Plate To Pixel at Amazon | Amazon.com
Because there's fresh thyme in the soup, I made fresh croutons by slicing fresh French bread, brushing with olive oil & added a sprinkle of fresh thyme. Bake in hot oven 350*-400*. Keep an eye on it, turn over until the bread looks like this...
...get the picture? :-)
Tada! Yup...it's soup!!
As a side note, the recipe calls for 2 TBSP dry sherry to deglaze. White Zinfandel works just as well-but 2 TBSP? Hah! I actually pour in enough to cover the bottom of the pot...THEN deglaze!
I'm a happy cook...a little for the soup...a little for the chef!
And the cheese? Well it's freshly shredded Gruyere...and A LOT of it-Enough to cover your ramekin..and then some! Swiss works too...a combination of the two would be divine!

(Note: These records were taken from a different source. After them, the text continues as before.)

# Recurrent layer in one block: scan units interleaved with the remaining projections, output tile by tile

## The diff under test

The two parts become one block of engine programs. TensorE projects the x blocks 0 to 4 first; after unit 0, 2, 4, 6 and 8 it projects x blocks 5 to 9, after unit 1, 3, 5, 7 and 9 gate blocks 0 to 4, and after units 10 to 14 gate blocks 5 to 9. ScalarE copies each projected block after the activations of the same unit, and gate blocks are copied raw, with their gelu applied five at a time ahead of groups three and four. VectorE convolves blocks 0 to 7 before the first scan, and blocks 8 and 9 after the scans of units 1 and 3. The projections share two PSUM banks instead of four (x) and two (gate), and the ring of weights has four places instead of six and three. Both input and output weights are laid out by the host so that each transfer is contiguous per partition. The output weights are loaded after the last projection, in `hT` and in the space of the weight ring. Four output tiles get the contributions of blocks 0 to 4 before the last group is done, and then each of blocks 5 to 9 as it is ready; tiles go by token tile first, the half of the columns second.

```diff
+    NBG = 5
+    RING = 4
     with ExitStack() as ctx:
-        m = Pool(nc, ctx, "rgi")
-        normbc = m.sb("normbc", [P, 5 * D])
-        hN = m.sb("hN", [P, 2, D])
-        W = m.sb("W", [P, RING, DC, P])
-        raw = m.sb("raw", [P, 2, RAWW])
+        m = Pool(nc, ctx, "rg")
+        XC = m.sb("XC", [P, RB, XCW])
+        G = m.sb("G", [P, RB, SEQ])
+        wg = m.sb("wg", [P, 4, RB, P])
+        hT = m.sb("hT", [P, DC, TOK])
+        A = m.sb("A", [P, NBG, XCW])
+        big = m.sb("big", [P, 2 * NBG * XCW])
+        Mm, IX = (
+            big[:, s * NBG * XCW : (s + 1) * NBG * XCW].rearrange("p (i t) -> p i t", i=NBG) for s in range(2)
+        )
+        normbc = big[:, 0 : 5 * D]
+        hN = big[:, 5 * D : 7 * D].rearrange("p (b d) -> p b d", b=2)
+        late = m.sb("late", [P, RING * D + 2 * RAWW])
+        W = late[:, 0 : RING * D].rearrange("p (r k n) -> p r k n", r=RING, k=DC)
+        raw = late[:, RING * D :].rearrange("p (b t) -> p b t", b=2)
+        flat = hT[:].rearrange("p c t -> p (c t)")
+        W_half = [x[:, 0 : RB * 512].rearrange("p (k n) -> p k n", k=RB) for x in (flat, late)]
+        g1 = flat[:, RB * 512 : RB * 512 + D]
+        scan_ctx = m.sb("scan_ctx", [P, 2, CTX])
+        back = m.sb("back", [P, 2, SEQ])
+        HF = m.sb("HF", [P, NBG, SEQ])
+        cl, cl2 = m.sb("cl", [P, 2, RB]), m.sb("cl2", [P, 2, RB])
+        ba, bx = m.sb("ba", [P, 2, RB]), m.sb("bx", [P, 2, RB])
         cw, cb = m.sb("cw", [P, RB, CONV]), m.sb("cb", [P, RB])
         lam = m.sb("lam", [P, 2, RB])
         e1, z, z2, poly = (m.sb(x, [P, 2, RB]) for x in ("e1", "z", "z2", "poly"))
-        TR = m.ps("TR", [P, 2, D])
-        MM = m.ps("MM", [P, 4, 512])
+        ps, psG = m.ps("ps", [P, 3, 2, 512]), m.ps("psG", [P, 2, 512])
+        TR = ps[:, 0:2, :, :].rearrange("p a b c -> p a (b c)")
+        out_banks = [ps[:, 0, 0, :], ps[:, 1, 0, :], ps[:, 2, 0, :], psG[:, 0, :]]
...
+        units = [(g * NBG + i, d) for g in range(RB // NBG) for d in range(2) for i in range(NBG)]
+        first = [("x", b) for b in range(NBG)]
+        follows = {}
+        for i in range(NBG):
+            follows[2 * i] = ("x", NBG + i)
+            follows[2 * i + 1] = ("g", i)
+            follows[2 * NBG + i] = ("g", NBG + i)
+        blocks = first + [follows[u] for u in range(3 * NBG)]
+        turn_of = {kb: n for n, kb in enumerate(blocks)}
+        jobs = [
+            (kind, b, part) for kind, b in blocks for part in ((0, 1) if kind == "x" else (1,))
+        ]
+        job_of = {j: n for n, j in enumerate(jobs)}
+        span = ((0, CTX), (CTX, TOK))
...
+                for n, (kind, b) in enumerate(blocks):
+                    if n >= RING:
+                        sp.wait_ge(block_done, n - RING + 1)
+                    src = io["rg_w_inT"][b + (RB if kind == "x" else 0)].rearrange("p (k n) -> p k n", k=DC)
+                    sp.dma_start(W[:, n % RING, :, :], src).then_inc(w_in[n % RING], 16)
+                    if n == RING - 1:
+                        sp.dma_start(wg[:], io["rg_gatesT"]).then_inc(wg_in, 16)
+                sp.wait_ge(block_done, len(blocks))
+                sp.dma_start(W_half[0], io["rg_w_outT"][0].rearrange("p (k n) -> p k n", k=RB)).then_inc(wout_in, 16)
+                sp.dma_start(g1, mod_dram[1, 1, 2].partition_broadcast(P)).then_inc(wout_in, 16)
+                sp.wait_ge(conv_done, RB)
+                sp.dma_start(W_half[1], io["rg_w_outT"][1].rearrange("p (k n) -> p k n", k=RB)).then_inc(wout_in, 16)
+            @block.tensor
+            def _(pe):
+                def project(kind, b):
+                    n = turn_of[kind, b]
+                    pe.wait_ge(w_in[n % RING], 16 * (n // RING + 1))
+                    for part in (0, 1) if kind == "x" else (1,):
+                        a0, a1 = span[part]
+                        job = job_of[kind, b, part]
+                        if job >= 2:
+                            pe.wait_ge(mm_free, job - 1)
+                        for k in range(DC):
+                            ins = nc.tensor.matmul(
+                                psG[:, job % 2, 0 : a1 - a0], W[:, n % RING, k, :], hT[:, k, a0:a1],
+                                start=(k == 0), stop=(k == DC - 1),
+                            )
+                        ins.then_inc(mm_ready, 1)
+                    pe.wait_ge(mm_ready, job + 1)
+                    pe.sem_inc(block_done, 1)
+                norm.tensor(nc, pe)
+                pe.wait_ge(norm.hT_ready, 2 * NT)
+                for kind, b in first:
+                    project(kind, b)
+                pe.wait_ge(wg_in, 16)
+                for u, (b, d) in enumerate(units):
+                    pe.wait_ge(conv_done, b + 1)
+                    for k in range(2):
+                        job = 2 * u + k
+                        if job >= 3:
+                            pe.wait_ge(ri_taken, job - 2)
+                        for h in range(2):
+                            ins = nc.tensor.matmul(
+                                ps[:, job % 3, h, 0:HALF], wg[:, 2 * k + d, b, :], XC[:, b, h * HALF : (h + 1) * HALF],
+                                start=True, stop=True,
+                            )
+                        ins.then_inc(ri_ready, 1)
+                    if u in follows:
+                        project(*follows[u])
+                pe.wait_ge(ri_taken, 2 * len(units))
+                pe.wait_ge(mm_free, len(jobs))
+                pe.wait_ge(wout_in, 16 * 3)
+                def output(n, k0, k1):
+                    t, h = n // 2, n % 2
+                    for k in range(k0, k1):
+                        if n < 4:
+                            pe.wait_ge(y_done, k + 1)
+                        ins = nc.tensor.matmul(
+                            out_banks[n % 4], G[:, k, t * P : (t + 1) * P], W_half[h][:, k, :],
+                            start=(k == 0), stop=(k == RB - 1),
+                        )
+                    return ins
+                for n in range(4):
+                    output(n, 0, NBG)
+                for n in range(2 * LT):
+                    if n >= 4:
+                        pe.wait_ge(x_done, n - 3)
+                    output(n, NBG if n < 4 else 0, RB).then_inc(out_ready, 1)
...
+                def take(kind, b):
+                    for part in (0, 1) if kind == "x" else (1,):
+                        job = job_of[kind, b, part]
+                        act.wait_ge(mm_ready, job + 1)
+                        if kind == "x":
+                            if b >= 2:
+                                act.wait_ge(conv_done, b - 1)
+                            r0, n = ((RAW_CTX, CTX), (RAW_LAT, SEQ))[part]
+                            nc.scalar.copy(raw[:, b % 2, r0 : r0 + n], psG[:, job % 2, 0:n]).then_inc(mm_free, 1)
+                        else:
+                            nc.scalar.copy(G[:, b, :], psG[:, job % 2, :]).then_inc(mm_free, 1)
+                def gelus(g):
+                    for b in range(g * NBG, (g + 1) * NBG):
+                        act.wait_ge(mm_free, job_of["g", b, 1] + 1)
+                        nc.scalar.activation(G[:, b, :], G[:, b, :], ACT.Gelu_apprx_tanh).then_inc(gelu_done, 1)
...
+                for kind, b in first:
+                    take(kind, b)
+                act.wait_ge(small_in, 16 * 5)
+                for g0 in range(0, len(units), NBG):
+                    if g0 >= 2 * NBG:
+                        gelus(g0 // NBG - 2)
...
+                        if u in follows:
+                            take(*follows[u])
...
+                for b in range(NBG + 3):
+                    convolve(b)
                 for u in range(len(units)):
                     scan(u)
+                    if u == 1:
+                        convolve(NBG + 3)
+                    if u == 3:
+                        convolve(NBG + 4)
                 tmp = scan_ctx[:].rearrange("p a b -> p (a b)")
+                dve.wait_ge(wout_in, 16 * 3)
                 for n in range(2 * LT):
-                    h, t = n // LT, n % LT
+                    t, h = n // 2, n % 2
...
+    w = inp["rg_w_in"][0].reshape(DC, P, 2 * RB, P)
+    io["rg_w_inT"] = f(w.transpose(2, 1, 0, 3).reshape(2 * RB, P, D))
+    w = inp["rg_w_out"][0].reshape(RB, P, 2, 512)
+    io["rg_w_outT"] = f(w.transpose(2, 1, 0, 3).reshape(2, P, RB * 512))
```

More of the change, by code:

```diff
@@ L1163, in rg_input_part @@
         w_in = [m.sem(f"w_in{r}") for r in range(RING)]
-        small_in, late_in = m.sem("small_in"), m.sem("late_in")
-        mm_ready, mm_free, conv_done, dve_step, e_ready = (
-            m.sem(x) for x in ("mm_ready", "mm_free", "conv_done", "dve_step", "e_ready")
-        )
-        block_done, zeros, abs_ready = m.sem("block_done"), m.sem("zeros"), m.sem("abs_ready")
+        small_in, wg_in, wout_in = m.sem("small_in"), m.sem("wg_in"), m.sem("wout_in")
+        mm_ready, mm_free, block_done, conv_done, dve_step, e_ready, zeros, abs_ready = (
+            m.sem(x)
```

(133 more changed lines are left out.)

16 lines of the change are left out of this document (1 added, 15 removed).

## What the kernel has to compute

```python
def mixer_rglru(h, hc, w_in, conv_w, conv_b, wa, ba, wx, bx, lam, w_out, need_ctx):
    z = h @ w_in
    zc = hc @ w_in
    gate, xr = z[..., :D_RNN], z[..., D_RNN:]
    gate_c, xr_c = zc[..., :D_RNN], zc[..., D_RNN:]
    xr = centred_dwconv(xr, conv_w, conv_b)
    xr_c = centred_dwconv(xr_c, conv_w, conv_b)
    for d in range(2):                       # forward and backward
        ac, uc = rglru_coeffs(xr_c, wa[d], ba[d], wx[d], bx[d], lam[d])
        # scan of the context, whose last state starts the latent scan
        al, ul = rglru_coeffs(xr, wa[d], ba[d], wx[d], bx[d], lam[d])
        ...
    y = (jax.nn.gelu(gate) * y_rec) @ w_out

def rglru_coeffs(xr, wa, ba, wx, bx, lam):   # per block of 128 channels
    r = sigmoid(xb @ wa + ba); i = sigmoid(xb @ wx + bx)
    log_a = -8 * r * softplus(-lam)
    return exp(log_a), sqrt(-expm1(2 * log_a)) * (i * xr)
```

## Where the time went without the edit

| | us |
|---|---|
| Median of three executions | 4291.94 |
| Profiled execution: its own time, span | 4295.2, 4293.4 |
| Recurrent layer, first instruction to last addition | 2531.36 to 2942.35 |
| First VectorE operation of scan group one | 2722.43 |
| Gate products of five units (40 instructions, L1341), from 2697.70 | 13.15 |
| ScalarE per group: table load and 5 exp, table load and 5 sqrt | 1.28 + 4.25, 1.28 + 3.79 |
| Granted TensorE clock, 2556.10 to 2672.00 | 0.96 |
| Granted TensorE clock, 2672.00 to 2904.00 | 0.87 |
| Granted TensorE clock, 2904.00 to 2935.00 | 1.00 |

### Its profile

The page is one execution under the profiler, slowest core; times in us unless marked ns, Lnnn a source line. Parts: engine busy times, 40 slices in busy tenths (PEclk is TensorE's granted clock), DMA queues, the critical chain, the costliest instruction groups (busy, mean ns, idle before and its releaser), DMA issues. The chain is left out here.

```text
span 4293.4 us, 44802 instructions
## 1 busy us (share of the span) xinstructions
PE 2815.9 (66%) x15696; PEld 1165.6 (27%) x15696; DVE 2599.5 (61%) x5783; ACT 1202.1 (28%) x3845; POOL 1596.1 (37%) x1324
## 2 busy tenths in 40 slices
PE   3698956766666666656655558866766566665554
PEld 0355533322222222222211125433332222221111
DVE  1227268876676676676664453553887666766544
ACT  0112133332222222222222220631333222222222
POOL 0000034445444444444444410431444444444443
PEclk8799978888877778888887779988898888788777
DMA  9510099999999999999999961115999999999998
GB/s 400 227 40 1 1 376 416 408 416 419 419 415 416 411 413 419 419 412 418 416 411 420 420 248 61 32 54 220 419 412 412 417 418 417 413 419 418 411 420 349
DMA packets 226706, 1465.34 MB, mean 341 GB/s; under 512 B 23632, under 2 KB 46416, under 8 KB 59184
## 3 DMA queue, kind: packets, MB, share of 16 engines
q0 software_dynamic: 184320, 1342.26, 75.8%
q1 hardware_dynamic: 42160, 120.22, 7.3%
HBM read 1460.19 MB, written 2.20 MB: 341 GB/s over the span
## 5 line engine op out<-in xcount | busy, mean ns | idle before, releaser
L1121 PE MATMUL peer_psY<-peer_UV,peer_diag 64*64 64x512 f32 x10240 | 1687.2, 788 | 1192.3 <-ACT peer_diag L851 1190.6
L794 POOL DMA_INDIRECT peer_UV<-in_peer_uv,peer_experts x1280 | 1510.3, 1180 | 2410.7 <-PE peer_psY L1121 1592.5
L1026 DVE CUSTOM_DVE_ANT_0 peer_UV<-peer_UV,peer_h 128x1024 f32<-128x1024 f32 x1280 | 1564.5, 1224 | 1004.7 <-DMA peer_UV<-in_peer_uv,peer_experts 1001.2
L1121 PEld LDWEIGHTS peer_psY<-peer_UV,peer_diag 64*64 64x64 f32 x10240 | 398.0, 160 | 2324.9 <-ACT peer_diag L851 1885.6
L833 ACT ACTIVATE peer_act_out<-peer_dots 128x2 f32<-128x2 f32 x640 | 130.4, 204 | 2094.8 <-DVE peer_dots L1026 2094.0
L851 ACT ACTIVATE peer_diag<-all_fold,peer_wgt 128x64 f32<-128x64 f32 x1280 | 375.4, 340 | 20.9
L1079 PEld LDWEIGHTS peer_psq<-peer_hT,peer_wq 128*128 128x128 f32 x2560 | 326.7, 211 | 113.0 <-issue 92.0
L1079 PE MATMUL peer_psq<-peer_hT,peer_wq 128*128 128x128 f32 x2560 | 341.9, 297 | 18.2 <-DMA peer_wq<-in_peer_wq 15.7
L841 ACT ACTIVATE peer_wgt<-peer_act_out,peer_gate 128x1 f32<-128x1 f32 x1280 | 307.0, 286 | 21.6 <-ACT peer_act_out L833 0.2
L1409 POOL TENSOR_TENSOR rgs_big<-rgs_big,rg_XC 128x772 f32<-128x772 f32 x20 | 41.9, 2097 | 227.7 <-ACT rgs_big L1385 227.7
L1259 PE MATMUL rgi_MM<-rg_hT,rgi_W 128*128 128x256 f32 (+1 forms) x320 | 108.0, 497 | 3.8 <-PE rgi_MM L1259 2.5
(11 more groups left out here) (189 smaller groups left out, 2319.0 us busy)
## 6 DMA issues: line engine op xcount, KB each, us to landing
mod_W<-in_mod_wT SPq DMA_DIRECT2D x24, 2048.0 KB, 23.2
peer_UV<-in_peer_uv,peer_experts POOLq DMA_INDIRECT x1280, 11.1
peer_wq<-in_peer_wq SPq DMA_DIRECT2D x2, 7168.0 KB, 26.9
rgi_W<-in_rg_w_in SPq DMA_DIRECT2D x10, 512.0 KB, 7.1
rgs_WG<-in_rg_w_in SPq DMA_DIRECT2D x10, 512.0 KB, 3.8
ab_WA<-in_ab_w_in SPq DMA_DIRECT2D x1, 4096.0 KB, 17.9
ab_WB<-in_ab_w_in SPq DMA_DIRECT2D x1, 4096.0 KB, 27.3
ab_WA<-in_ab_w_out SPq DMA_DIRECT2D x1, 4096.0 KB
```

I throw a dash of red pepper on top of the cheese before I broil...Paprika works too.
For the broth, I use the brand BETTER THAN BOUILLON
For me it's the most flavorful without being overly salty...salt can kill a dish.
If you make this I'd love to hear from you. Please feel free to e-mail me if you have any questions. Now...
...Pour a glass of your favorite wine, slice up some extra bread to soak up the soup and enjoy your evening!
Happy Snapping
xo
Kelly
French Onion Soup
Melt:
2 T. unsalted butter
2 T. olive oil
Add; Stir in:
8 cups red onions, sliced(4-5)
1 tsp brown sugar
1-2 tsp minced garlic
Stir in:
1 T. all-purpose flour
Deglaze with; Add:
2 T. dry sherry
1 T. fresh lemon juice
1 t. Worcestershire
1 t. fresh thyme
1/2 t. paprika
1/2 t. sea salt
1/2 t. black pepper
Stir in; simmer
3 Cups chicken broth
3 Cups beef broth
Melt butter w/olive oil over medium heat in a stock pot.
Add the onions & stir to to coat (add more olive oil if you need to)
Cook, stirring occasionally, for 10 minutes. Stir in sugar & garlic; continue cooking for 15 minutes, stirring occasionally.
Stir in flour: cook 2 minutes. (don't burn the flour)
Deglaze w/sherry, scraping up the bits on the bottom of the pot. Add lemon juice, Worcestershire, & seasonings. Stir in broth & bring to a boil. reduce heat and simmer 20 minutes. Transfer soup to ramekins. Float cooled croutons on top of soup, fitting into ramekins. Cover croutons with cheese. Broil 4-6 inches from flame until cheese is bubbly. Enjoy!